Born and raised in The Gambia, Binta Bajaha graduated on the Dean’s List at the University of Western Ontario with a  BA  degree  and Double Major in History and Global Studies. She holds a MSc in Gender, Development and Globalization from  London School of Economics and Politics (LSE ) and is  currently pursuing a PhD at WGSI under the supervision of Prof. Marieme Lo.  Binta’s scholarship focuses on climate  change adaptation, resilience and vulnerabilities drawing upon a critical feminist and intersectional lens  and focusing on the Sahel region in sub-Saharan Africa. 

In  her first year at WGSI, Binta has led the Graduate Student Union as its Chair, revitalizing the GSU and acting as a bridge between graduate students and the Institute’s faculty and administration. Working diligently alongside her colleagues, Binta has invested her talent and energy  in laying a strong institutional foundation so present and future cohorts of WGSI can thrive in a transformational, productive, supportive  and memorable feminist space.  

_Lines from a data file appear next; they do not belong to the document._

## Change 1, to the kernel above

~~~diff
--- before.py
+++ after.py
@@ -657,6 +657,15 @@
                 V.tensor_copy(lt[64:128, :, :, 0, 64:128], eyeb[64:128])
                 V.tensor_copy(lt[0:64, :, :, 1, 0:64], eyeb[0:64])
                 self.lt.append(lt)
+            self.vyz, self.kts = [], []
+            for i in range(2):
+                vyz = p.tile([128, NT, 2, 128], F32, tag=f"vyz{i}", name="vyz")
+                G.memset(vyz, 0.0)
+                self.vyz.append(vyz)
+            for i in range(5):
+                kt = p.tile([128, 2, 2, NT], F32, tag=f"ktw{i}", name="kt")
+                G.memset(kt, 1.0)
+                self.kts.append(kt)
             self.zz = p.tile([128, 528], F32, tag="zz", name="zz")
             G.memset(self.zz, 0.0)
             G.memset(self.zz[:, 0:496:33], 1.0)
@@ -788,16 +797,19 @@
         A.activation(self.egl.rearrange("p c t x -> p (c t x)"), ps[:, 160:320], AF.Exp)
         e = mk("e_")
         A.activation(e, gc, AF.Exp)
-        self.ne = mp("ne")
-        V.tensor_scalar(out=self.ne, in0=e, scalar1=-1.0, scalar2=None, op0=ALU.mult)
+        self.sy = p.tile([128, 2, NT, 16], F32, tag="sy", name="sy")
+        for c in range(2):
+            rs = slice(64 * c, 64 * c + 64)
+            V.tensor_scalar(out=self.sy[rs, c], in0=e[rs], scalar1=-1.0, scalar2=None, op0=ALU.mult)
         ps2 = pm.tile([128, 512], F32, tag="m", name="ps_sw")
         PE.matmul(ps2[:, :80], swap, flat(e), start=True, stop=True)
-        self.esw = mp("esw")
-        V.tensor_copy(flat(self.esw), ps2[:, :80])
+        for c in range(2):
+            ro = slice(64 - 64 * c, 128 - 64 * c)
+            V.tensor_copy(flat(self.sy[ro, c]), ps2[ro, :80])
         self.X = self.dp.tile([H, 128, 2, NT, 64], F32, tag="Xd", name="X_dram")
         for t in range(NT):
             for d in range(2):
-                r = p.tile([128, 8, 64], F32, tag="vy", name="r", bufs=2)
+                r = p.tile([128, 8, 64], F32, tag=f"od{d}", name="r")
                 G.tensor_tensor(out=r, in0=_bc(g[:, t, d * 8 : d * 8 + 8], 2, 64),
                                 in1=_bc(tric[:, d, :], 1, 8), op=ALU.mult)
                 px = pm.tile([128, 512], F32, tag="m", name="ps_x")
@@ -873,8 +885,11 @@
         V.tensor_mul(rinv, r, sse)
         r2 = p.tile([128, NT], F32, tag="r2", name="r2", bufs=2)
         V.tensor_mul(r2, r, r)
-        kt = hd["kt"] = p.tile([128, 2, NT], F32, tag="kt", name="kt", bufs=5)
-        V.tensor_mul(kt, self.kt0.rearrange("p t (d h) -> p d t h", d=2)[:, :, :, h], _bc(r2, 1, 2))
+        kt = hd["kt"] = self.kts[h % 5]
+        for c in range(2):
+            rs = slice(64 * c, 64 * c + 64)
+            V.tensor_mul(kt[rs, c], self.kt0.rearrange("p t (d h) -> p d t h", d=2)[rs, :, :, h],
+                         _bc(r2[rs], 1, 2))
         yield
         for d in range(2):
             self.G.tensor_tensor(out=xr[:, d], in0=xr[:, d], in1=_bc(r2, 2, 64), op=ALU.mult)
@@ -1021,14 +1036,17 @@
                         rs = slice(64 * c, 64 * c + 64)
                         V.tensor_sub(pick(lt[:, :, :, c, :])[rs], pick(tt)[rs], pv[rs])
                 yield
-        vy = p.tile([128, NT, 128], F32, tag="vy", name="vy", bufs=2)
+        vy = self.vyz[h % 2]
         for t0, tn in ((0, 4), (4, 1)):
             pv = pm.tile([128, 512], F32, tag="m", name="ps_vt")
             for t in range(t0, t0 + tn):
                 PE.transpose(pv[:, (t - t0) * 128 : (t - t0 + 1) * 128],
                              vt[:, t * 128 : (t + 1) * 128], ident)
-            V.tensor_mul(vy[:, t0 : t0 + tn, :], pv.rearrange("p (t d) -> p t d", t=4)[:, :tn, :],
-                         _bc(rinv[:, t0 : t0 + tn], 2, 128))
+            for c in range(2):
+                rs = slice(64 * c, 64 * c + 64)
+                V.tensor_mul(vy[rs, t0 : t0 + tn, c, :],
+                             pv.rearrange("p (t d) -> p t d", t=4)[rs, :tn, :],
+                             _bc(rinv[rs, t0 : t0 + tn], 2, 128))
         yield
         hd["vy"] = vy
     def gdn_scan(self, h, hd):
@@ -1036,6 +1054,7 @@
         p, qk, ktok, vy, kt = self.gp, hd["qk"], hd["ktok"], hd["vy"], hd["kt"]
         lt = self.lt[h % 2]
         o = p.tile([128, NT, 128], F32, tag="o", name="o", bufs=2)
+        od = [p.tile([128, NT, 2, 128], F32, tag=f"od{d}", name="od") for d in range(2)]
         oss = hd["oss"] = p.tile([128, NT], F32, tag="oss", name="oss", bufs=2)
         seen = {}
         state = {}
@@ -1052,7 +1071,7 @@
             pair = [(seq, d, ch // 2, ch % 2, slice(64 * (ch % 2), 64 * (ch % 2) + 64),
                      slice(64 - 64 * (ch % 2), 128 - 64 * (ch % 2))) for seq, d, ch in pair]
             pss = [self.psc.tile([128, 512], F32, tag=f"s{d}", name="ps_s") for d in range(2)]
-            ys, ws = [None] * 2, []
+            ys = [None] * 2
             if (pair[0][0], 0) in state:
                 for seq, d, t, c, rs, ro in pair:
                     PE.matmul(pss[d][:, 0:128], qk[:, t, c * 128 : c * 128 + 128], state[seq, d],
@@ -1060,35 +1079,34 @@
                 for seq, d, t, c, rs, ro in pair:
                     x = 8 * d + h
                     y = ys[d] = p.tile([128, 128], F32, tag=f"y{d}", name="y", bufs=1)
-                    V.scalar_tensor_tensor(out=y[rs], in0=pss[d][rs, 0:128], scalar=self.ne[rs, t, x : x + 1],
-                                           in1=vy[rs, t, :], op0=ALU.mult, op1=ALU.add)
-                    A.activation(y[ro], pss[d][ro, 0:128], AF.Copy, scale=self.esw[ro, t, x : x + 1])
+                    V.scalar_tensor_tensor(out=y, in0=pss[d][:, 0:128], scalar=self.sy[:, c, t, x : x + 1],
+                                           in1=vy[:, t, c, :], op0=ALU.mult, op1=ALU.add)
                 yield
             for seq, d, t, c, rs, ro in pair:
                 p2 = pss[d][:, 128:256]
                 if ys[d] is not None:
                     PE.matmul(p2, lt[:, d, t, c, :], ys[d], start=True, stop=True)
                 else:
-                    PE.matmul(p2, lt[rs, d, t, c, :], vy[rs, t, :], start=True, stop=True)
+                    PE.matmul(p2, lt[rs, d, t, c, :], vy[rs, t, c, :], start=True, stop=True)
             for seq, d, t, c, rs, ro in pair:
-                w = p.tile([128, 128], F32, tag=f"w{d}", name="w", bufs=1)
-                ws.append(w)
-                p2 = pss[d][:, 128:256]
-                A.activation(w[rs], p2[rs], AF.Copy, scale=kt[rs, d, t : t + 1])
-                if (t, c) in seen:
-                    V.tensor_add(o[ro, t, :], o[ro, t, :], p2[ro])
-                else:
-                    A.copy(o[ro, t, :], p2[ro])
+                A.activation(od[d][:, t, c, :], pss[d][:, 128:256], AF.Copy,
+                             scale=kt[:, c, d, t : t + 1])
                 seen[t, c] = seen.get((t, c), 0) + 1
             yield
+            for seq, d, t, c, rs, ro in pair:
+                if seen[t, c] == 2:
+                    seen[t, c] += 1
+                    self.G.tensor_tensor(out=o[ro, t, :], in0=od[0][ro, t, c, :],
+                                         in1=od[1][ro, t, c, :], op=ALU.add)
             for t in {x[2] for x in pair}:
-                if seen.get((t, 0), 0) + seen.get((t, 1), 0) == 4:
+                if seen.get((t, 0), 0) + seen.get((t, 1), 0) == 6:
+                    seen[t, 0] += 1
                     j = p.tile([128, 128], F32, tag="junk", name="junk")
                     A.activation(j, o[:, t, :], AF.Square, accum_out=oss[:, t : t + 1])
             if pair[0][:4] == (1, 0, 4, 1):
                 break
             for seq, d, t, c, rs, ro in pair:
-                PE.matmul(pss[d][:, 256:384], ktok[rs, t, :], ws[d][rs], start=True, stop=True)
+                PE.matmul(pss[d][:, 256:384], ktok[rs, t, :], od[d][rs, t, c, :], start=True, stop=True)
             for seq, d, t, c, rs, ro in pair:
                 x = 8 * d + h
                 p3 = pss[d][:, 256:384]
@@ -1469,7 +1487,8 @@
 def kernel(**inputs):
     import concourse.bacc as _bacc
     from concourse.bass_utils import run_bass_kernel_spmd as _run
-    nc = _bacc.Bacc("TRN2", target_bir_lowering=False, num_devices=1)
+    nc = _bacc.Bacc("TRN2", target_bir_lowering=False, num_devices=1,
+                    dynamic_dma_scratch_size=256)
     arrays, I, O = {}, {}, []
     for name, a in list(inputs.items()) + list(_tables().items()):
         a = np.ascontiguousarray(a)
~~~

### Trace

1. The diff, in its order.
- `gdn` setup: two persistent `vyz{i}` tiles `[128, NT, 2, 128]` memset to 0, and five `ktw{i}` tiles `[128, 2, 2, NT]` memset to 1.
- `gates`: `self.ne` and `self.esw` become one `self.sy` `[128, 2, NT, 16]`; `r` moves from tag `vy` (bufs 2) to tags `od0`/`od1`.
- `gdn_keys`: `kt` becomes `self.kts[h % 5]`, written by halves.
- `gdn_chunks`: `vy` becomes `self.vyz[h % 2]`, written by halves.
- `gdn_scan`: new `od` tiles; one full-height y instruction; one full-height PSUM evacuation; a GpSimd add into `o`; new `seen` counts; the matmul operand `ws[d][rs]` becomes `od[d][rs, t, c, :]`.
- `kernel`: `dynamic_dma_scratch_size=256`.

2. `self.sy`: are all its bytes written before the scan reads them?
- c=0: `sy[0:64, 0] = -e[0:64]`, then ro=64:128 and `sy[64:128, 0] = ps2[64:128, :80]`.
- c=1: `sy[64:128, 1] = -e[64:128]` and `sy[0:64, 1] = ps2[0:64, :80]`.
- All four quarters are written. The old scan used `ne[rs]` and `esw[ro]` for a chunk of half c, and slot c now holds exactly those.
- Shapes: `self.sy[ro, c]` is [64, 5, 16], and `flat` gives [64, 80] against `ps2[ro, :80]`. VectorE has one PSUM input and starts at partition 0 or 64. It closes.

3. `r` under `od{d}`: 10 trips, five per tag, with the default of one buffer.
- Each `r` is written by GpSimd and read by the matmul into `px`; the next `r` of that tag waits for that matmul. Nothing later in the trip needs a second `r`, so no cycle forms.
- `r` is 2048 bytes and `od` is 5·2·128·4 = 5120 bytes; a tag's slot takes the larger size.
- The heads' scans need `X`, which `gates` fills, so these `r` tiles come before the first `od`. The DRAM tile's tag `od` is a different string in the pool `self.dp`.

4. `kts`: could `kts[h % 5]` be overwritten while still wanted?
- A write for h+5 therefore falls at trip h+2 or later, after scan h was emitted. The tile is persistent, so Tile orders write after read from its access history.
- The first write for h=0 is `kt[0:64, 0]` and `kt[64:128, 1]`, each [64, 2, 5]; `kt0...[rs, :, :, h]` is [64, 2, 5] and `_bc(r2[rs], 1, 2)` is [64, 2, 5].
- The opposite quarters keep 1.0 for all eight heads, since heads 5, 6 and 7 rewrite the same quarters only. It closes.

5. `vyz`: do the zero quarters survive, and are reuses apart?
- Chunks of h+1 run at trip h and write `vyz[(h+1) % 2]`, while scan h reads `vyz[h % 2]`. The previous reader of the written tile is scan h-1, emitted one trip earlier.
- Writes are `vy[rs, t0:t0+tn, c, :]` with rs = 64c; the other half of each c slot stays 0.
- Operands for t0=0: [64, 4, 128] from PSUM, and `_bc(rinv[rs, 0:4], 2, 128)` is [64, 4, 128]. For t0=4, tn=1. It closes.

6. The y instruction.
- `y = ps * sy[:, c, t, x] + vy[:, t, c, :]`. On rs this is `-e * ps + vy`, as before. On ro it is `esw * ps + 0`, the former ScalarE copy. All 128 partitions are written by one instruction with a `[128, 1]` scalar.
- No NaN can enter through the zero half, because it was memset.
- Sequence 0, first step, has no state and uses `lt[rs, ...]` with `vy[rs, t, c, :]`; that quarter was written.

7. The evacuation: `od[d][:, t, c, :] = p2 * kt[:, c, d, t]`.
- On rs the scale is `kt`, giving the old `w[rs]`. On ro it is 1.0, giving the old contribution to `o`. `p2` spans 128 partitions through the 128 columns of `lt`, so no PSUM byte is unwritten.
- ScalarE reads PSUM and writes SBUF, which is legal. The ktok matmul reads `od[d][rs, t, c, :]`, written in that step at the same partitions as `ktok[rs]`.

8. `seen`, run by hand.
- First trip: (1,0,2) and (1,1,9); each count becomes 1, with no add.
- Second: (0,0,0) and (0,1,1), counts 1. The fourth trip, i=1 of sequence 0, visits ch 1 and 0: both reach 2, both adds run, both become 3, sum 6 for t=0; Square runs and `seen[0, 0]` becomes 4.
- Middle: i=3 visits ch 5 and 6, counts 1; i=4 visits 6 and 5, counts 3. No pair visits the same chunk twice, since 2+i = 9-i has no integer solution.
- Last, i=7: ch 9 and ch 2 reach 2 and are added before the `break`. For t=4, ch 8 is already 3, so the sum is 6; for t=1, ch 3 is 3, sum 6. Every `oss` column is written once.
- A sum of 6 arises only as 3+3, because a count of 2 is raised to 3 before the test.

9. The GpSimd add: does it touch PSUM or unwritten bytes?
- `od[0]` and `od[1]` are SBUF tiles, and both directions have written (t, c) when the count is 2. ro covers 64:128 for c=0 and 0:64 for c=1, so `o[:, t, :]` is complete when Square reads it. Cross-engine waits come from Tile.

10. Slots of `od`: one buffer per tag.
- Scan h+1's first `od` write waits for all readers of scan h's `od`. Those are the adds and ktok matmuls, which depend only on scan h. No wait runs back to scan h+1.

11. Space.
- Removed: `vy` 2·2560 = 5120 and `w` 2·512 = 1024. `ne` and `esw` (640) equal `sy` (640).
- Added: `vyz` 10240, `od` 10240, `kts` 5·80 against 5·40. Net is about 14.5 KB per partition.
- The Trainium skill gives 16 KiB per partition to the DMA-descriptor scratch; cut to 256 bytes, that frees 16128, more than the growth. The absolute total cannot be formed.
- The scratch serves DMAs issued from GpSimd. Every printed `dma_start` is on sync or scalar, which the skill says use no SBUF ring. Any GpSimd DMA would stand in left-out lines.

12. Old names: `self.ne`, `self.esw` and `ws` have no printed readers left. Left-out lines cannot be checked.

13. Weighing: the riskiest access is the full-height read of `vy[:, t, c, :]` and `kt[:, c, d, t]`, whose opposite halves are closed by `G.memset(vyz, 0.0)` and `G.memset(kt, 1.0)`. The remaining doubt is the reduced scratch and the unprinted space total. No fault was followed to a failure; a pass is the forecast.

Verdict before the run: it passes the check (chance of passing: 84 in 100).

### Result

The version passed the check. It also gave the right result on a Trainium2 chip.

Overseeing and planning the inaugural WGSI GSU Speaker Series, as well as what was to be the first WGSI Graduate Student Conference before  the COVID-19 confinement, Binta’s tenacity in overcoming challenges, in the most inclusive and innovative  ways, has proven the bedrock of her leadership qualities and talents.  Alongside her Chair leadership, Teaching Assistant responsibilities as well as brilliantly completing her entire coursework load in her first year, Binta was able to maintain stellar academic records, showcasing an innate ability to efficiently balance competing priorities to demonstrate  outstanding community citizenship and leadership.  Her student leadership role extends  her professional leadership at an  early stage of her career in  gender justice  with UN Women in New York and  World Food  Programme  in Rome.  Her last position  before starting her doctoral  program consisted of  heading the Gender Unit in the World Food Programme’s $250 million yearly emergency response to the Rohingya refugee crises in Cox’s Bazar, Bangladesh. Leading gender-transformative programmatic interventions in ensuring Rohingya women, men, boys and girls have their needs met in a dignified manner, Binta worked using an inter-agency approach to create resilience and livelihood projects for women and adolescent girls that are at risk of gender-based violence within the refugee camps.